▽
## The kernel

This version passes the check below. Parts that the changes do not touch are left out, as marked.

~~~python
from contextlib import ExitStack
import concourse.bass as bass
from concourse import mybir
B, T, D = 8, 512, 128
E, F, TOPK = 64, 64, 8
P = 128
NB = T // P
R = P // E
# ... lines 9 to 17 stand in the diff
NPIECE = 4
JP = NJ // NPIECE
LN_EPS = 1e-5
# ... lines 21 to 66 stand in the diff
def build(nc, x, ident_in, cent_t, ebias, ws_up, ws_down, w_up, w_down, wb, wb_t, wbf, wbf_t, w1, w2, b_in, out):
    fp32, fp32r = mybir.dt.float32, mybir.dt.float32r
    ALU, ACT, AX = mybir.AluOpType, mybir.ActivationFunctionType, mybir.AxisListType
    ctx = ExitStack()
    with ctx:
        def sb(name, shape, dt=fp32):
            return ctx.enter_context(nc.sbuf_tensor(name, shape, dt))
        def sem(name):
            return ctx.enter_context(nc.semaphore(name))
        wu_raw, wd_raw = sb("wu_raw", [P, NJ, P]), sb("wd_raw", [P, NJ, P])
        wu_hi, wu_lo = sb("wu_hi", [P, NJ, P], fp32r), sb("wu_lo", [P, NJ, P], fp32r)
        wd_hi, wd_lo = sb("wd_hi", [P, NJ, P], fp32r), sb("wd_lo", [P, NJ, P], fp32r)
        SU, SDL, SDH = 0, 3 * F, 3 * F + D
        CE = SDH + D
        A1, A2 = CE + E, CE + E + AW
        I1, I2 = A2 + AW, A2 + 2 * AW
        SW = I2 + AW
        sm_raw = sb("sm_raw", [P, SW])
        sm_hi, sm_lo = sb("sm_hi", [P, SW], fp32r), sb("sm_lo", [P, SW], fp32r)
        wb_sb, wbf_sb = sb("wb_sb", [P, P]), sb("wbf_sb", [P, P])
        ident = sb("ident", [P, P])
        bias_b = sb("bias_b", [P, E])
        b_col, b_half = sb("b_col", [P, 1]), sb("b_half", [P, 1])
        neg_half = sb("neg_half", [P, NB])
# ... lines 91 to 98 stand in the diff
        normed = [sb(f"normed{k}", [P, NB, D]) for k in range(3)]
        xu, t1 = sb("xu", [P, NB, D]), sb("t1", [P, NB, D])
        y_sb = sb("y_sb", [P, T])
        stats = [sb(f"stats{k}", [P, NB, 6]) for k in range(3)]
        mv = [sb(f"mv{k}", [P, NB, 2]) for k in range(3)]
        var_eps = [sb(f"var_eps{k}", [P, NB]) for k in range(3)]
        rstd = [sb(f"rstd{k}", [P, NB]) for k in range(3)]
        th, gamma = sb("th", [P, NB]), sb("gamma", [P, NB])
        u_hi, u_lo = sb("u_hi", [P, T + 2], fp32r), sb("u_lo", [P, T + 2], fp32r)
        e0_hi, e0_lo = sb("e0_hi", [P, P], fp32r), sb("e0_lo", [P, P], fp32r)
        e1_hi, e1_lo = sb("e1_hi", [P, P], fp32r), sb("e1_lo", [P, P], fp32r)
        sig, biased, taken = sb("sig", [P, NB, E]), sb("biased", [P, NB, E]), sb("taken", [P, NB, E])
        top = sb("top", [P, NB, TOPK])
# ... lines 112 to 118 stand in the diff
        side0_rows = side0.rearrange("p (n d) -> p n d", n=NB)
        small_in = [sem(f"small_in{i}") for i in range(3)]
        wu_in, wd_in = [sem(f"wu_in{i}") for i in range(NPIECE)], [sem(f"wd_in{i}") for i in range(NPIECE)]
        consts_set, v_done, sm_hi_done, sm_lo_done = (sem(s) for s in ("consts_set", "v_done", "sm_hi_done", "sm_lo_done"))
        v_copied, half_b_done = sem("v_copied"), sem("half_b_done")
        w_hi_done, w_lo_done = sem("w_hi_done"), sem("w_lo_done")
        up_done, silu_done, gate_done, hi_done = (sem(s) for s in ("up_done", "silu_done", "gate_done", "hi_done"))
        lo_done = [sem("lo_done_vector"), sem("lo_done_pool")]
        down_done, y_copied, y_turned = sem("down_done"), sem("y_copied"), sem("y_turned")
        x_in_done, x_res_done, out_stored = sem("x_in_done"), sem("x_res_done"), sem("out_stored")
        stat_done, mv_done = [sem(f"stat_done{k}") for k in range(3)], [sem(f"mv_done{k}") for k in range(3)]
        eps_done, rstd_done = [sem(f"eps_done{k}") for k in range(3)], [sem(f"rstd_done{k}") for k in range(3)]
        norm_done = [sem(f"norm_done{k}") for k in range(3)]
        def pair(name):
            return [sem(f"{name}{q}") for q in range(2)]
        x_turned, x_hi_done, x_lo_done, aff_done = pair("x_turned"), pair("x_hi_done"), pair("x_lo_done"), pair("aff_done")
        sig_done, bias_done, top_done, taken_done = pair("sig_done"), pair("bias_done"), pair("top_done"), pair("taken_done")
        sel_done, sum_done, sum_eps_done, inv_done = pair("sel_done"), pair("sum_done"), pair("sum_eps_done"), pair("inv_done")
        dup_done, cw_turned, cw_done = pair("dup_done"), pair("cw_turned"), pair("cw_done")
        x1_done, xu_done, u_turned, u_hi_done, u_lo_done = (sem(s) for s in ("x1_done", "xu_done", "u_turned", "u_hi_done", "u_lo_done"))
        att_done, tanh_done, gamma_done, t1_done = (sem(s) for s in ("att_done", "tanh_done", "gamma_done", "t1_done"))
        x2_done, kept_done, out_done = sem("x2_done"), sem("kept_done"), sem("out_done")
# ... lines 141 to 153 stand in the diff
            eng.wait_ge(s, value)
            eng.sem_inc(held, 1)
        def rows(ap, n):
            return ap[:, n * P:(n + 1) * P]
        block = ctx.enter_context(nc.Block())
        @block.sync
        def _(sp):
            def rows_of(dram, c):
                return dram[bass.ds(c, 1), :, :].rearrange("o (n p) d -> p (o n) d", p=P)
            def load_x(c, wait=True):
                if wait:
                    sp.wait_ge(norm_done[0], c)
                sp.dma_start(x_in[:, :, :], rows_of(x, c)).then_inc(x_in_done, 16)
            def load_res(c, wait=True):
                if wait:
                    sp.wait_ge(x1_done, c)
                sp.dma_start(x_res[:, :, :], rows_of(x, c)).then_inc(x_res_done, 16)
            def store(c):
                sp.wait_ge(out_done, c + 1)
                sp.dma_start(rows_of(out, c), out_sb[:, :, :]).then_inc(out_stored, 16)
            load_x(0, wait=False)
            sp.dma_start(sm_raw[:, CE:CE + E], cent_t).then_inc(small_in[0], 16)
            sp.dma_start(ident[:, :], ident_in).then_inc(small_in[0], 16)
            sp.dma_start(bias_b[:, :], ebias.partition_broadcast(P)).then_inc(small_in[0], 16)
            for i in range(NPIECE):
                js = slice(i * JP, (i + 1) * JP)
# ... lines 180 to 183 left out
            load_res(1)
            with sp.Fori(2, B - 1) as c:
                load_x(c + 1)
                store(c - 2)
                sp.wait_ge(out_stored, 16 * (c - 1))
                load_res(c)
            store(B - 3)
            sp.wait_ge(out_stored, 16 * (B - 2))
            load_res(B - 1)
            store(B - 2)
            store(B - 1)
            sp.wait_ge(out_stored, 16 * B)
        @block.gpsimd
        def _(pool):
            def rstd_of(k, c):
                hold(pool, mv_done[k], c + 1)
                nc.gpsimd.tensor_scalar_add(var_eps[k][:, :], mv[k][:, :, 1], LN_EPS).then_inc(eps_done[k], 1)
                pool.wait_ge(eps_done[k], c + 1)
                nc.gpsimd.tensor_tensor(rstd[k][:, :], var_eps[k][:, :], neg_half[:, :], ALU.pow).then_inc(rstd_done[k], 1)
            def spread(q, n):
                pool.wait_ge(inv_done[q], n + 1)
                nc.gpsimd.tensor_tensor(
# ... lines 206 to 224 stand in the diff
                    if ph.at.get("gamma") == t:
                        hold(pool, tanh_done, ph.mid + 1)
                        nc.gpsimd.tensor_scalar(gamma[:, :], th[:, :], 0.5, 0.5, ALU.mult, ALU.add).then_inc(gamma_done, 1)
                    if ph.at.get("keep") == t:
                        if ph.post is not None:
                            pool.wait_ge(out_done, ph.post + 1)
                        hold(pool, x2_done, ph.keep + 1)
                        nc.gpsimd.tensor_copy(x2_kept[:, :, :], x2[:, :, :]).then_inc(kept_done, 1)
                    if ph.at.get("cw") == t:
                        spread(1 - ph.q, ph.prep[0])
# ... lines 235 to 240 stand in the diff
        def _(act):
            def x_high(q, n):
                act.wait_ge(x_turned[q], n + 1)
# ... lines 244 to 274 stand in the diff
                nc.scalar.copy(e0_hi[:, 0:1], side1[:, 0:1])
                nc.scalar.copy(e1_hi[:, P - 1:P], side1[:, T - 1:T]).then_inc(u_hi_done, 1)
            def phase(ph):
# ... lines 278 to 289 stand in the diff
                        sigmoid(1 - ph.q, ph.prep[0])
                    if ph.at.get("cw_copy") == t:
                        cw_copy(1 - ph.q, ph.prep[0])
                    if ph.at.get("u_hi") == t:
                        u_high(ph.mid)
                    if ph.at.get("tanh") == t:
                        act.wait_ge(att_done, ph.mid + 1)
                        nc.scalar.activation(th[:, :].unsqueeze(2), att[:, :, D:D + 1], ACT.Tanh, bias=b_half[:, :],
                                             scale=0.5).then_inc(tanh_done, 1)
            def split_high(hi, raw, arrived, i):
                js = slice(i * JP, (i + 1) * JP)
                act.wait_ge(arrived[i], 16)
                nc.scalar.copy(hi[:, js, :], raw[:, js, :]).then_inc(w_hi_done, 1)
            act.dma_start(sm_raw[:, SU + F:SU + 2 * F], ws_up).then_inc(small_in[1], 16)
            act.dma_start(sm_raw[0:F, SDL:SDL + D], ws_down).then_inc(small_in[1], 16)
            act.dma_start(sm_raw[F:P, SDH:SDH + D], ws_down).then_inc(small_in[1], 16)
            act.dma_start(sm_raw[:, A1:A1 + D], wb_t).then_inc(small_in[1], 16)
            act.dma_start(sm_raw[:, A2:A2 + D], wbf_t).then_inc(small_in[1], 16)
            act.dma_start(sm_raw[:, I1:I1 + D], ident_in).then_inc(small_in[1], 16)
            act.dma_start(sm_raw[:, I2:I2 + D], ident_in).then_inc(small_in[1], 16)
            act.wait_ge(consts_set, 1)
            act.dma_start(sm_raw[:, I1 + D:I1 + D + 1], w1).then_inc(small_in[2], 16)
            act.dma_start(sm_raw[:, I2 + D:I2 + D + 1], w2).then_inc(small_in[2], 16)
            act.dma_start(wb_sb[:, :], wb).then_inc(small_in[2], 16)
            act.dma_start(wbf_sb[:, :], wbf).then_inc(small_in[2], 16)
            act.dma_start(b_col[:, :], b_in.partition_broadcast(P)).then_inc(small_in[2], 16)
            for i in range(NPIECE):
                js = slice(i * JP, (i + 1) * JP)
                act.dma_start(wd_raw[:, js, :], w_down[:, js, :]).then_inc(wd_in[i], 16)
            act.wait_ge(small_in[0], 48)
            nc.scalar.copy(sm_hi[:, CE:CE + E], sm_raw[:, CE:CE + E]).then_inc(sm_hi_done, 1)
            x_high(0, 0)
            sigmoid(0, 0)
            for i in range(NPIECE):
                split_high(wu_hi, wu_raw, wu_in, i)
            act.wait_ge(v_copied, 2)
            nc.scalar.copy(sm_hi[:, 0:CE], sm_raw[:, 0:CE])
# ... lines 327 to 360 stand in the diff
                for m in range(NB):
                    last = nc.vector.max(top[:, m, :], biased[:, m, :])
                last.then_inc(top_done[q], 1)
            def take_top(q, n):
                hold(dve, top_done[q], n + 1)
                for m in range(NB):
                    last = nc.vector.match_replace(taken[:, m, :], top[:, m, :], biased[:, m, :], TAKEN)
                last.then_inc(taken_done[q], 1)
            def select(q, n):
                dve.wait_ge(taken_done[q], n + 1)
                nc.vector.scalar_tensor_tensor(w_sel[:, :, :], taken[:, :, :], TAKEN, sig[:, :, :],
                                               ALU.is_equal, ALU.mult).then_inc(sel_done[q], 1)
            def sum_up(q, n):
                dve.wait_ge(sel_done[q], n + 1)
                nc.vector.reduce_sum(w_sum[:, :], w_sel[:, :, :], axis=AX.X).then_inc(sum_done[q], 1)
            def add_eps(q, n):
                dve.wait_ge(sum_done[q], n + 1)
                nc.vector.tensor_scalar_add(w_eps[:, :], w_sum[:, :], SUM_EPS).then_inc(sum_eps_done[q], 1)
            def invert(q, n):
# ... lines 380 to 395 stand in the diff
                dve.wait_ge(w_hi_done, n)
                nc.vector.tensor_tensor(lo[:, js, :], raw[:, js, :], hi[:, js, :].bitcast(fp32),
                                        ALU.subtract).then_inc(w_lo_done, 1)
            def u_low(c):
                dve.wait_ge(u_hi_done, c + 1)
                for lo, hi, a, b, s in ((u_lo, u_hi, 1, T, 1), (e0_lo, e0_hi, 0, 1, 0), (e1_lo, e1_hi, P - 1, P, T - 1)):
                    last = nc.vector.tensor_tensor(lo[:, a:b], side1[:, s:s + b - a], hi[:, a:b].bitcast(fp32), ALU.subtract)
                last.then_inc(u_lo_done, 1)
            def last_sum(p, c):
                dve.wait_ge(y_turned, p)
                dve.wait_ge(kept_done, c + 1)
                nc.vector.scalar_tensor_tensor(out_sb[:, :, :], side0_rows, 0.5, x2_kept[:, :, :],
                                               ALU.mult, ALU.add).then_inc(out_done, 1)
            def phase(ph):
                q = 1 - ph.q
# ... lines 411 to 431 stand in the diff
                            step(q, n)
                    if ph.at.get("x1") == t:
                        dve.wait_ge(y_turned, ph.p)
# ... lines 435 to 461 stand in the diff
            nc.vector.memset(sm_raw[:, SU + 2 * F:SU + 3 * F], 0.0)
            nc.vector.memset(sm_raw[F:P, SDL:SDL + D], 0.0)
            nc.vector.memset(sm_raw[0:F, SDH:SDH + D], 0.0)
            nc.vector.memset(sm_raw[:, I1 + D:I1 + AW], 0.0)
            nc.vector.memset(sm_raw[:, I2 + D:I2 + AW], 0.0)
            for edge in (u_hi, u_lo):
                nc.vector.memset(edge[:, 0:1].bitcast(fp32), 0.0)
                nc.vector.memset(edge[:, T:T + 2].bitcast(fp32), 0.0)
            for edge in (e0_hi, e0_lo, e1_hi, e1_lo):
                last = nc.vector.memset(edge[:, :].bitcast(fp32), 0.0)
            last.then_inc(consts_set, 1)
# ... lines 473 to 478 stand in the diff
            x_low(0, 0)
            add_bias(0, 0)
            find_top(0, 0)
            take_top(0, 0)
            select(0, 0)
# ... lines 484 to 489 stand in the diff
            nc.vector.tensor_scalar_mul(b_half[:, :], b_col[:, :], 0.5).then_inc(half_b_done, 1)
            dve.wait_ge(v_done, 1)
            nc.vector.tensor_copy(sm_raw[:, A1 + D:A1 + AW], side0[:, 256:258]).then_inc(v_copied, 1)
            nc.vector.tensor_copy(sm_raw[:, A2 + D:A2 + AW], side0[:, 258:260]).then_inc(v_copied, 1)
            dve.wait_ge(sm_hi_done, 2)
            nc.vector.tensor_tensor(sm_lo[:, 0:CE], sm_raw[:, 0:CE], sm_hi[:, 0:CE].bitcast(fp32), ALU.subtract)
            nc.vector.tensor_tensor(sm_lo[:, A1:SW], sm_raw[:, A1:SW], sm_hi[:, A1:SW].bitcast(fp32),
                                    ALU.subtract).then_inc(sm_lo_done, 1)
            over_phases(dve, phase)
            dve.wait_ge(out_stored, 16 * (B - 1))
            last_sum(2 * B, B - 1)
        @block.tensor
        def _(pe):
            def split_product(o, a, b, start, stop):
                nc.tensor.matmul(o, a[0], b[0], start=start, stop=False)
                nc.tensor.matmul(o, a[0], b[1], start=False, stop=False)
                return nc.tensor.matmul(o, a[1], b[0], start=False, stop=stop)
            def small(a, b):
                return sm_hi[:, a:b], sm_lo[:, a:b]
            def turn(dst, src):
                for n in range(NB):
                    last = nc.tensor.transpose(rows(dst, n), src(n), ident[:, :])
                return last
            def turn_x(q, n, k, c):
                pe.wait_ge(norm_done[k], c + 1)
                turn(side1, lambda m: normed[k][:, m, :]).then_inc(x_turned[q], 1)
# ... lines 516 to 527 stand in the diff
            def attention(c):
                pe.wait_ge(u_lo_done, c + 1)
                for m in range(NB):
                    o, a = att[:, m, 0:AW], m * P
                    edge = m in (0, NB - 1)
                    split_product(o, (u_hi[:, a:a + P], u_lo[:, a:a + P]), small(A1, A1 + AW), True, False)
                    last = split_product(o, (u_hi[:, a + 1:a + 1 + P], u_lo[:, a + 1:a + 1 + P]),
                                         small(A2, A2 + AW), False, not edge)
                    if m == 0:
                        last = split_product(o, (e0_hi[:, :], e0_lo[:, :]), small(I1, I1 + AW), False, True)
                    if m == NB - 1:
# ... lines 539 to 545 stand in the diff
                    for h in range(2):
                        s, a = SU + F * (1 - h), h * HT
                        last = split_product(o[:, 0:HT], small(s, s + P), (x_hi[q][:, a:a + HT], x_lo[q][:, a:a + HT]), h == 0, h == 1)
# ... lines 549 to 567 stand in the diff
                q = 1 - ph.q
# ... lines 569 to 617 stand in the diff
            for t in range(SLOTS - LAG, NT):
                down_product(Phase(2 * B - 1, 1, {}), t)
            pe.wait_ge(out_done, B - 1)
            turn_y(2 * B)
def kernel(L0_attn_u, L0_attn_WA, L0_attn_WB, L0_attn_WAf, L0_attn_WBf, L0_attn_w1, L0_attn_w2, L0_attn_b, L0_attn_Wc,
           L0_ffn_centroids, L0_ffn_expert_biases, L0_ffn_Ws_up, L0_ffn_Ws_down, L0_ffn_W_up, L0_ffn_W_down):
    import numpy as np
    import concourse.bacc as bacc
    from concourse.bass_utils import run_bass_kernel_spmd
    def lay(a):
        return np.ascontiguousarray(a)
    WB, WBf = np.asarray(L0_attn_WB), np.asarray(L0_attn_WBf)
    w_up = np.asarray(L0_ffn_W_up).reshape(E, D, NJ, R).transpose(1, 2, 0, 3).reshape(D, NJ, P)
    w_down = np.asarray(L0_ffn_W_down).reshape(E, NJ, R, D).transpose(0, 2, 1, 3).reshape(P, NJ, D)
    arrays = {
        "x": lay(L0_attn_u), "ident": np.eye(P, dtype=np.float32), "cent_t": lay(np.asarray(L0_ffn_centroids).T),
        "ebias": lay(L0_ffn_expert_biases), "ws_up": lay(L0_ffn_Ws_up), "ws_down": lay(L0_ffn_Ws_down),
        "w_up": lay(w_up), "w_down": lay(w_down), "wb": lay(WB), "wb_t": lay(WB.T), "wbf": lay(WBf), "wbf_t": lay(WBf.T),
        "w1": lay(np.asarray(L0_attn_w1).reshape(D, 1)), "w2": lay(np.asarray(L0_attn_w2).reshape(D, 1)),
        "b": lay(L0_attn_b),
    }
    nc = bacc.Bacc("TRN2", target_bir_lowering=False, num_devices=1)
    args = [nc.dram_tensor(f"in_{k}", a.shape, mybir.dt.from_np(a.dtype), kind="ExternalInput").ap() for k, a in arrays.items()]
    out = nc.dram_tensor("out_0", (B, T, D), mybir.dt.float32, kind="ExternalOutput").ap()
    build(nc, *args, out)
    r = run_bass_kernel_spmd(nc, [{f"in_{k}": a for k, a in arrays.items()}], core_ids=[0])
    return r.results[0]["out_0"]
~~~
△
▶ How to complete this task: Each line of the entries where the string "asarray" occurs should be shown.

▶ Answer for the task:
    WB, WBf = np.asarray(L0_attn_WB), np.asarray(L0_attn_WBf)
    w_up = np.asarray(L0_ffn_W_up).reshape(E, D, NJ, R).transpose(1, 2, 0, 3).reshape(D, NJ, P)
    w_down = np.asarray(L0_ffn_W_down).reshape(E, NJ, R, D).transpose(0, 2, 1, 3).reshape(P, NJ, D)
        "x": lay(L0_attn_u), "ident": np.eye(P, dtype=np.float32), "cent_t": lay(np.asarray(L0_ffn_centroids).T),
        "w1": lay(np.asarray(L0_attn_w1).reshape(D, 1)), "w2": lay(np.asarray(L0_attn_w2).reshape(D, 1)),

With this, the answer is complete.